Этот привкус был вкусом её жизни. Вкусом её королевства. Вкусом её собственной, выкованной из драгоценных металлов, общественного долга и бесконечных протокольных условностей, темницы, позолоченной столь щедро, что порой начинало казаться, будто за этой позолотой уже не осталось ничего настоящего. Золото, серебро, драгоценные камни, шелка, бархат, парча — все это окружало её с рождения, окутывало, словно роскошный саван, и с каждым годом пелена становилась все плотнее, все удушливее, пока наконец не превратилась в непроницаемый кокон, из которого, казалось, не было выхода.
Сегодняшний день был особенно тягостным, одним из тех дней, которые сливались в её памяти в бесконечную, монотонную череду, лишенную каких-либо запоминающихся деталей и событий. Советники, облаченные в свои неизменные мантии цвета запекшейся крови и воронова крыла — цвета власти, траура и тайного могущества, — сменяли друг друга с утомительной регулярностью, и их голоса, то высокие и визгливые, то низкие и вкрадчивые, сливались в один непрерывный, гудящий, раздражающий шум, похожий на жужжание потревоженного пчелиного улья или на навязчивое бормотание заевшего механизма. Они говорили о вещах, которые, по их мнению, имели первостепенную важность: о налогах на шелк, которые следовало то ли повысить, то ли понизить, то ли оставить без изменений, и каждый из советников имел на этот счет собственное, разумеется, единственно верное, мнение; о неурожае в восточных провинциях, где, по слухам, уже начинался голод, и о необходимости отправить туда зерно из королевских запасов, что неминуемо должно было ударить по казне; о необходимости укрепить южные границы, поскольку разведчики доносили о подозрительных передвижениях кочевых племен, чьи намерения оставались неясными, но внушали серьезные опасения.

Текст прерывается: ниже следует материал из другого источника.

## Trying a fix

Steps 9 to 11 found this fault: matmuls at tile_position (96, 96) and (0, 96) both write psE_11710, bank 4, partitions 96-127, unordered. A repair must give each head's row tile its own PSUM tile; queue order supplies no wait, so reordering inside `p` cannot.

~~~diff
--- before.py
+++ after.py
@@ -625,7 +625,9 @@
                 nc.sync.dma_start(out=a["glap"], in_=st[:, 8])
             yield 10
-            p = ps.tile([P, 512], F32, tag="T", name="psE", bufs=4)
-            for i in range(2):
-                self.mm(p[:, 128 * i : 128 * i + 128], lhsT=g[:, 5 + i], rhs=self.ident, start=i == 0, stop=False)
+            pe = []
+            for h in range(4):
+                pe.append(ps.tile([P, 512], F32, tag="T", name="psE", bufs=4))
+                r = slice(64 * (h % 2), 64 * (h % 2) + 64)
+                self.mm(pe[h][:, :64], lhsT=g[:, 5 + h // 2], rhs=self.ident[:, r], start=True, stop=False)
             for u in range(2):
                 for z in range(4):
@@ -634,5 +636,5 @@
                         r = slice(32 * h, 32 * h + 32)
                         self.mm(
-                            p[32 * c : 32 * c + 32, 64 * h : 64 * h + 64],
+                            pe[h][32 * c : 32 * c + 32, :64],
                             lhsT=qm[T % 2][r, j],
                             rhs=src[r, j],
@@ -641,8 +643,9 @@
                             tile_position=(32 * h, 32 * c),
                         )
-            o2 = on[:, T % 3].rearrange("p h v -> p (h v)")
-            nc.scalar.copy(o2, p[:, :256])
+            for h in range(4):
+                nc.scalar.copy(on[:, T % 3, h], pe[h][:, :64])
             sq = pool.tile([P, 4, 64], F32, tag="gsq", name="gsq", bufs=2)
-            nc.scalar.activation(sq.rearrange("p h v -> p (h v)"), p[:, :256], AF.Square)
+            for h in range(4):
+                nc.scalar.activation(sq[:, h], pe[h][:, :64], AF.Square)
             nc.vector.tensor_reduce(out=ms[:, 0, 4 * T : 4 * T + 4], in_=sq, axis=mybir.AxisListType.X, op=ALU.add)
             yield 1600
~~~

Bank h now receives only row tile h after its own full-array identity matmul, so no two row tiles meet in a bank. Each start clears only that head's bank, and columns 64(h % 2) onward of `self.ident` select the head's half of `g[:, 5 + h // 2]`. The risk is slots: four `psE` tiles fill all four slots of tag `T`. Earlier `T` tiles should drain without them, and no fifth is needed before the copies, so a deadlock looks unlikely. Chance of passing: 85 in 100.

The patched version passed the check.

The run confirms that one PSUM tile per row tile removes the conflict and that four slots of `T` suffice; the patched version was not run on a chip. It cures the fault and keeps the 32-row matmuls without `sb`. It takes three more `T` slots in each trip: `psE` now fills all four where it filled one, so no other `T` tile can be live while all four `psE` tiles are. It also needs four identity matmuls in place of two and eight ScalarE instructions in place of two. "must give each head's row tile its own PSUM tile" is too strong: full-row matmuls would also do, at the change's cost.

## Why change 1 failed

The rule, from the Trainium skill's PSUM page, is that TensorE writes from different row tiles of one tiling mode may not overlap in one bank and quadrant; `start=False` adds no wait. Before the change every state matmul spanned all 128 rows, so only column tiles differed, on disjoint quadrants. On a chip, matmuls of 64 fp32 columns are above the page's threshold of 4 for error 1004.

Белла сидела на троне из резного черного дерева, инкрустированного сапфирами, которые, как утверждали ювелиры, были добыты в самых глубоких и опасных шахтах северных гор. Спину она держала неестественно прямо, подбородок был приподнят ровно настолько, чтобы выражать достоинство, но не казаться высокомерным, а взгляд — устремлен куда-то поверх голов советников, в ту точку пространства, где между тяжелыми бархатными портьерами цвета запекшейся вишни открывался узкий просвет, позволявший видеть клочок неба. Она научилась этому искусству — присутствовать телом, но отсутствовать душой, — еще в раннем детстве, когда её, десятилетнюю девочку с растрепанными косами и исцарапанными коленками, впервые насильно усадили на это жесткое, неудобное, холодное сиденье и велели «слушать и учиться мудрости управления государством». Она тогда не понимала ни слова из того, что говорили эти важные, усатые, бородатые мужчины, и лишь изо всех сил старалась не заплакать от ужаса и отчаяния, глядя на суровое лицо своего отца, короля, который казался ей тогда не родным человеком, а каким-то чужим, далеким, недосягаемым божеством.
С тех пор прошло двенадцать лет. Двенадцать долгих, пустых, как высохшие колодцы, лет. Обещанная мудрость так и не пришла, сколько бы она ни прислушивалась к советникам и ни вчитывалась в труды древних философов, которыми была забита дворцовая библиотека. Вместо мудрости пришло нечто иное — мастерство идеального, отточенного до совершенства притворства, умение носить маску, которая стала её вторым, а может быть, и первым, истинным лицом. Она научилась кивать в нужных местах, даже не вслушиваясь в суть произносимых речей; хмуриться, когда речь заходила о проблемах и бедствиях, постигших ту или иную часть её королевства; изображать глубокую, сосредоточенную задумчивость, когда требовалось принять решение, которое, по сути, уже было принято за неё советом, а ей оставалось лишь утвердить его, придав видимость собственной воли тому, что было предопределено заранее.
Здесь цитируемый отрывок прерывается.